Chart 1 shows the rolling three-year annualised returns of the local and global equity markets (both in rand and with dividends reinvested) over the past 40 years. Equity returns have been trending lower since 2015, and this is clearly a source of concern for investors. However, the chart clearly shows that returns are cyclical, with fat years followed by lean years. Over time, there are more fat years than lean ones, and the average annual growth over this entire period is 20%. Staying out of the market means betting against this strong upward trend. You might get it right for a while, but over time the odds are stacked against you.

 

Diversification helps

The impact of equity volatility can of course be cushioned by diversifying across other classes. Taking the other major asset classes in turn, developed market bonds are not attractive despite recent rate rises (though the knee-jerk sell-off in Italian debt created a terrific opportunity for the brave). Local bonds have stood out, delivering 5% year-to-date, 11% over 12 months and 8% per year over three years. But it remains an attractive asset class given high yields and low inflation. The Reserve Bank’s conservative stance of maintaining positive real interest rates also supports local fixed interest returns. Local property, for so long the darling asset class of local investors, slumped 19% this year, largely due to corporate governance and sustainability concerns over the Resilient stable of companies. It means that listed property is barely positive over three years. This too is a sector that has internationalised dramatically over the past decade, with 40% to 50% of revenue generated outside South Africa (depending on the choice of benchmark). The sell-off has created a much more attractive entry level, but the tough operating environment is likely to put downward pressure on distribution growth.

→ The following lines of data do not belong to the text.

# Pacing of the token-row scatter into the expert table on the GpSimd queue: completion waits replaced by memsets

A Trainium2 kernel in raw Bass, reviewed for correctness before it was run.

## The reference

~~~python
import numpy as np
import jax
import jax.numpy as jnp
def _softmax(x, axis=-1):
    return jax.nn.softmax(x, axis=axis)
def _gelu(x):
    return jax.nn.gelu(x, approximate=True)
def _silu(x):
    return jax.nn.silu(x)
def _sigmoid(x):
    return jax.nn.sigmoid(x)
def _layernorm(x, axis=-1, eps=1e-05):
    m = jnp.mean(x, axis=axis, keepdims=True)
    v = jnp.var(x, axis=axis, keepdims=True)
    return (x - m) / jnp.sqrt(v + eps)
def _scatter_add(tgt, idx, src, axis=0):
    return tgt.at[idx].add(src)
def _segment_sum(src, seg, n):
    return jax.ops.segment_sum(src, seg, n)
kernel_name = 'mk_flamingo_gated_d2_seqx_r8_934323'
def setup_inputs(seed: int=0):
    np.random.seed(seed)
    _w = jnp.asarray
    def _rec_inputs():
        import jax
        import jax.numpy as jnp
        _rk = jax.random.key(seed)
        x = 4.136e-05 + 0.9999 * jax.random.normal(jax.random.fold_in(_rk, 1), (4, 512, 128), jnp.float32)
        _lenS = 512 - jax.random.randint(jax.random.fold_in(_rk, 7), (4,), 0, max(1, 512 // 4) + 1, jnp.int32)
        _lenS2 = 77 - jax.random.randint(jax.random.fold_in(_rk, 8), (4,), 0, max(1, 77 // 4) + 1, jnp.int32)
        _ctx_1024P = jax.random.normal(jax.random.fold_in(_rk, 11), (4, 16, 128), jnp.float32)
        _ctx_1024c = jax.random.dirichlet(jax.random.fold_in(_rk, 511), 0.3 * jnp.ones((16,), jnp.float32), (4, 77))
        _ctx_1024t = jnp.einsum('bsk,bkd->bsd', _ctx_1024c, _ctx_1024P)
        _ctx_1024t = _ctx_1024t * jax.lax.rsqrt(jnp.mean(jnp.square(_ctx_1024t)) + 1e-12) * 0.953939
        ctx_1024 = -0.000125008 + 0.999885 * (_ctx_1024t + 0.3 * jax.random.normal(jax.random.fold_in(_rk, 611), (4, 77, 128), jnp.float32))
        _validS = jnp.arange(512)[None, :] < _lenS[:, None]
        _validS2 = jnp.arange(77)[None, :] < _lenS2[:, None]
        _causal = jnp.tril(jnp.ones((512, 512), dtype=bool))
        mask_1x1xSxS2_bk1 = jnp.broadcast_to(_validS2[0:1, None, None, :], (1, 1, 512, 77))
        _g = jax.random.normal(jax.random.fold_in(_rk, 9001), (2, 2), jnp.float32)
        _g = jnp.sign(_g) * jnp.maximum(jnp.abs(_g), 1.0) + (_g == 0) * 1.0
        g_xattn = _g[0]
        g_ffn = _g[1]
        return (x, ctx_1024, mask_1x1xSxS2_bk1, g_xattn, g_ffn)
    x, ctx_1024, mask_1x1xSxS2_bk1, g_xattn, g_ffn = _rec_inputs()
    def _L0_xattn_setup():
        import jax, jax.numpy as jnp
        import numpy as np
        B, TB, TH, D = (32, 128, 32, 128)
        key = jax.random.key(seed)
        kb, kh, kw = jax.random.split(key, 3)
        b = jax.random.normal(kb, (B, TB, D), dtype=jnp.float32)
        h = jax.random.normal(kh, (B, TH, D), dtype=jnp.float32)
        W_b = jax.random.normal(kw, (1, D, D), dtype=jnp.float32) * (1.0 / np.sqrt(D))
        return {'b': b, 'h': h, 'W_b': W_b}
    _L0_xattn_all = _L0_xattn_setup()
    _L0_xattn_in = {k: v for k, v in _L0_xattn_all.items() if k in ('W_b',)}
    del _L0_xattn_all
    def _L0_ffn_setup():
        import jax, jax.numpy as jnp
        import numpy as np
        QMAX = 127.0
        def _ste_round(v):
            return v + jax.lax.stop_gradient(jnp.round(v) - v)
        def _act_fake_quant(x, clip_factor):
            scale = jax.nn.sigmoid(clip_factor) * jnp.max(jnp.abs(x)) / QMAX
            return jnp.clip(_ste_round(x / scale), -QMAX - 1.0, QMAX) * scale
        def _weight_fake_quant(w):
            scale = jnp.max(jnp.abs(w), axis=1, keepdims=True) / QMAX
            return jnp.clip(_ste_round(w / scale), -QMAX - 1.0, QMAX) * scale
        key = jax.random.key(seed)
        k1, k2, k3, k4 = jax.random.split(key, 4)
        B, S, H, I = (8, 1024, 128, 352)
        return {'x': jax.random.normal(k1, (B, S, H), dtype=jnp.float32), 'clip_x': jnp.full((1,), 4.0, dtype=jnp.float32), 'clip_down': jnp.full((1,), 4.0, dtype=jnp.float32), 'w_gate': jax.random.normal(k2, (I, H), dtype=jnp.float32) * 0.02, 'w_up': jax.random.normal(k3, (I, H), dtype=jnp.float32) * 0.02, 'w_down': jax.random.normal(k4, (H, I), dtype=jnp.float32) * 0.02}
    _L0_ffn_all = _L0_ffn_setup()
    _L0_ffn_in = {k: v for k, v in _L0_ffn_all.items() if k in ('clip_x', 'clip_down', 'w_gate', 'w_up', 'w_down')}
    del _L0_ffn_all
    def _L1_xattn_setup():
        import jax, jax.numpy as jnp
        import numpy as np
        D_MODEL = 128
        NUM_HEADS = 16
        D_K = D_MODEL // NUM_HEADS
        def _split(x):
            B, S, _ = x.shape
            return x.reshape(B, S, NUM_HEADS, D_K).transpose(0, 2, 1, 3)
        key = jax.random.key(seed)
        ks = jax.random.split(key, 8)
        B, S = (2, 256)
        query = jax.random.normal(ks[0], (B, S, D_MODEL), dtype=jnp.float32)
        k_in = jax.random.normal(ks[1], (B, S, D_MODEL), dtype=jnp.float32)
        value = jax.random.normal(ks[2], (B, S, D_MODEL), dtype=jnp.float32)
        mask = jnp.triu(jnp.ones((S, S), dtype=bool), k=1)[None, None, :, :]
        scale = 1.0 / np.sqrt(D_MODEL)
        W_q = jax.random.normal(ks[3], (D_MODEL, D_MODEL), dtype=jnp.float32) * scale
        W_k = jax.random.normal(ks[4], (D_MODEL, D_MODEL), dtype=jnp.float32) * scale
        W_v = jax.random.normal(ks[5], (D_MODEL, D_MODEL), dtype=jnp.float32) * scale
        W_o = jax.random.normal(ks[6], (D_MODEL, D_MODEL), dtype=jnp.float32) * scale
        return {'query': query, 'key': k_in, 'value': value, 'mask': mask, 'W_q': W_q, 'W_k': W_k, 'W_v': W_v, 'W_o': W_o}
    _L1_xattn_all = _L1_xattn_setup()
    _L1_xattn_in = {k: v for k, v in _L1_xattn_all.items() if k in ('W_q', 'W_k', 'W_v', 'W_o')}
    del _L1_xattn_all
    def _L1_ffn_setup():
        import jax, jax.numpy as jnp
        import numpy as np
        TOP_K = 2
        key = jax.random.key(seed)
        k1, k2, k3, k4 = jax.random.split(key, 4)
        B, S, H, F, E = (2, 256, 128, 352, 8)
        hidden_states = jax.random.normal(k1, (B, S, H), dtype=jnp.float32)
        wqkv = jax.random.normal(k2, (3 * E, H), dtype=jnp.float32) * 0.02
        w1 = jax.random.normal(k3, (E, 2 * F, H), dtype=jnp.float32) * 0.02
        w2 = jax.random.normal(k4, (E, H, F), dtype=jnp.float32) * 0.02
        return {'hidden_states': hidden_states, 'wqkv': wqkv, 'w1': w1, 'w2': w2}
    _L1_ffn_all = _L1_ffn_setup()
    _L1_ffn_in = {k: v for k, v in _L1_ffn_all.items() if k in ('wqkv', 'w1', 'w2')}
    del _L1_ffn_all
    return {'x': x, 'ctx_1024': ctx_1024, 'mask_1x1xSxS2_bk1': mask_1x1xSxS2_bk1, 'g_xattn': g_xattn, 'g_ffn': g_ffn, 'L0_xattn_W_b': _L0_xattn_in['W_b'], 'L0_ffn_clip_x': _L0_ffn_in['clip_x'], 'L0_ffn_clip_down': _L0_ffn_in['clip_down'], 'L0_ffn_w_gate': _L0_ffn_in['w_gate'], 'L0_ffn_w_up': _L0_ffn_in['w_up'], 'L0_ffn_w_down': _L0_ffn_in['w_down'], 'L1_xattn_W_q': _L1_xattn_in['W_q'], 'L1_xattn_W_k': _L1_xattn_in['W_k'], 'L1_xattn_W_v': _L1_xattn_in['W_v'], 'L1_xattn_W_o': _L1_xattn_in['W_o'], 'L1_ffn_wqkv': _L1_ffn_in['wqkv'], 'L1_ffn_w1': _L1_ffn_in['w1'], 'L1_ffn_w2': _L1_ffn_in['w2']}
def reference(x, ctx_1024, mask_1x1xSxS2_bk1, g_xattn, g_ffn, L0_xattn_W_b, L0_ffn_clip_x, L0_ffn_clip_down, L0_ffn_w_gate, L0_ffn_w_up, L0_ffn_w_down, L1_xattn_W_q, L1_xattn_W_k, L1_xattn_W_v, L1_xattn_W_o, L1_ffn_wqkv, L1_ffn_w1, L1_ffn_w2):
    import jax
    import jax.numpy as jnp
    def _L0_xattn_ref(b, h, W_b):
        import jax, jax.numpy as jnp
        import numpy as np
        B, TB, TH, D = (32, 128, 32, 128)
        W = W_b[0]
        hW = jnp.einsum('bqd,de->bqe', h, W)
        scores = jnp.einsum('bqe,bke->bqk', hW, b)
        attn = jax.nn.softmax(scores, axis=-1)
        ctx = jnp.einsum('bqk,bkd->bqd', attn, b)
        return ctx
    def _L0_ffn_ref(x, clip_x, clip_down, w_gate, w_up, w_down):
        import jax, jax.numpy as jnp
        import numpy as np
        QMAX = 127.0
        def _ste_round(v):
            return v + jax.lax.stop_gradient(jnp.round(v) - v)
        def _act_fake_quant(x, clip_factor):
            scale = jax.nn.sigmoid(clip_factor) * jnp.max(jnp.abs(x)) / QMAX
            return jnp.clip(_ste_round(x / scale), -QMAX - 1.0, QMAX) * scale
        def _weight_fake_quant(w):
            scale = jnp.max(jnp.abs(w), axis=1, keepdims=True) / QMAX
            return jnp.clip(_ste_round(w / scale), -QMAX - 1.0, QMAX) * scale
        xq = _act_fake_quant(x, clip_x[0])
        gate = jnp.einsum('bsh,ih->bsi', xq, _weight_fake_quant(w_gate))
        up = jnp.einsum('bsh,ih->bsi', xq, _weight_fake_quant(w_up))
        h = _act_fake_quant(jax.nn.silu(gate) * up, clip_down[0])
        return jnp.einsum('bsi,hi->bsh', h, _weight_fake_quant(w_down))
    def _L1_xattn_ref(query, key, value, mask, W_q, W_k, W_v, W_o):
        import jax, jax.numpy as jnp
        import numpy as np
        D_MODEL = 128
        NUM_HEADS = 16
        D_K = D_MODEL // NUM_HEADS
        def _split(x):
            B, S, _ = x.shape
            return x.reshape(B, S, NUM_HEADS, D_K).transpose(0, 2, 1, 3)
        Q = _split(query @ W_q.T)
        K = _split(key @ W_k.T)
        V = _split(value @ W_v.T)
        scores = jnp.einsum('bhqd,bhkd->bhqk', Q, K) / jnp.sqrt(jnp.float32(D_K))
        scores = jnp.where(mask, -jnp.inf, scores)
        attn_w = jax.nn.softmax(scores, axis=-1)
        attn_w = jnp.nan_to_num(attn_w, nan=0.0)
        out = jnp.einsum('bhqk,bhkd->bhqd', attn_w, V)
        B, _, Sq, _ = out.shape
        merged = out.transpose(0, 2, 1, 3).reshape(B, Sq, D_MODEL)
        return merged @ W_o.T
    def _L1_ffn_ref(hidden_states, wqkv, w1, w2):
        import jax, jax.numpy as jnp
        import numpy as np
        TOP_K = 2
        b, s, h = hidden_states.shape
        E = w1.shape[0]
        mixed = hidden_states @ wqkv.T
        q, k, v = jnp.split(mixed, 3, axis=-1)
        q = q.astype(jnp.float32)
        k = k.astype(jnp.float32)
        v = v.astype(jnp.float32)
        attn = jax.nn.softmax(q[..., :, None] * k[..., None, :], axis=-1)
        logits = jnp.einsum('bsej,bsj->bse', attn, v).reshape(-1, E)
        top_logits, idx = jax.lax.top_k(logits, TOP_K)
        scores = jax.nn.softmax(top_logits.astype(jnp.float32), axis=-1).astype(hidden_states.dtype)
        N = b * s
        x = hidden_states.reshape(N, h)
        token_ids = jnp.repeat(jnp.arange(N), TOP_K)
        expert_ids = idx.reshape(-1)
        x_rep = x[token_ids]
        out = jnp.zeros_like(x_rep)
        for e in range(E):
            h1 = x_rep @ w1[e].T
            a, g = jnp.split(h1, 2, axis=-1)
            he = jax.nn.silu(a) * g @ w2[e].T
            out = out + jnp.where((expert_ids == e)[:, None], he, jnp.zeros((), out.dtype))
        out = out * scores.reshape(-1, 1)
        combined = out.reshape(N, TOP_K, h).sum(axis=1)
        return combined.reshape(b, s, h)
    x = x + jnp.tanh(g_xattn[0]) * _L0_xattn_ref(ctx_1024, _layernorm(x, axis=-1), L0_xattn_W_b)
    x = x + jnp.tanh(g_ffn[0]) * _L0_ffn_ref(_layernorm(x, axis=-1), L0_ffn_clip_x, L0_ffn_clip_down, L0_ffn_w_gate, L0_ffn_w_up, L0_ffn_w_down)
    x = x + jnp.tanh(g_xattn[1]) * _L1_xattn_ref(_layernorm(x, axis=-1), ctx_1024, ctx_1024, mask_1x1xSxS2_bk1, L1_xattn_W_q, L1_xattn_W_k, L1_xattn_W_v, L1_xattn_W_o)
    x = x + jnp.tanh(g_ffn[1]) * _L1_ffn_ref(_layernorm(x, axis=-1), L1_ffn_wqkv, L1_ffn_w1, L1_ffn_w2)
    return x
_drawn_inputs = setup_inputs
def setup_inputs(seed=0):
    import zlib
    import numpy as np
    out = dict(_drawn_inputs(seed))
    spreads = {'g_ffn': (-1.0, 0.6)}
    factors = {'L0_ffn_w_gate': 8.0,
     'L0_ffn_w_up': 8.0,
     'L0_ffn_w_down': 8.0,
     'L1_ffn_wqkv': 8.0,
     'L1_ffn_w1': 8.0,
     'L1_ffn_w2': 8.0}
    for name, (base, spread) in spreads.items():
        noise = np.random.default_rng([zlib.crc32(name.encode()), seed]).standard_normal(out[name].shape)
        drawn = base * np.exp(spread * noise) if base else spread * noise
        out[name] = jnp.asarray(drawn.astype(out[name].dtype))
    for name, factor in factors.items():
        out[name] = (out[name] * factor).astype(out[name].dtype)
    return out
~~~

Unfortunately, nobody can manufacture returns (except through running a Ponzi scheme). We have to work with what the market gives us and then attempt to add some value through valuation-based active asset allocation and selecting the right fund managers within each asset class to do security selection. The market has not been giving us much. However, the return outlook from a diversified portfolio has not dramatically and permanently declined.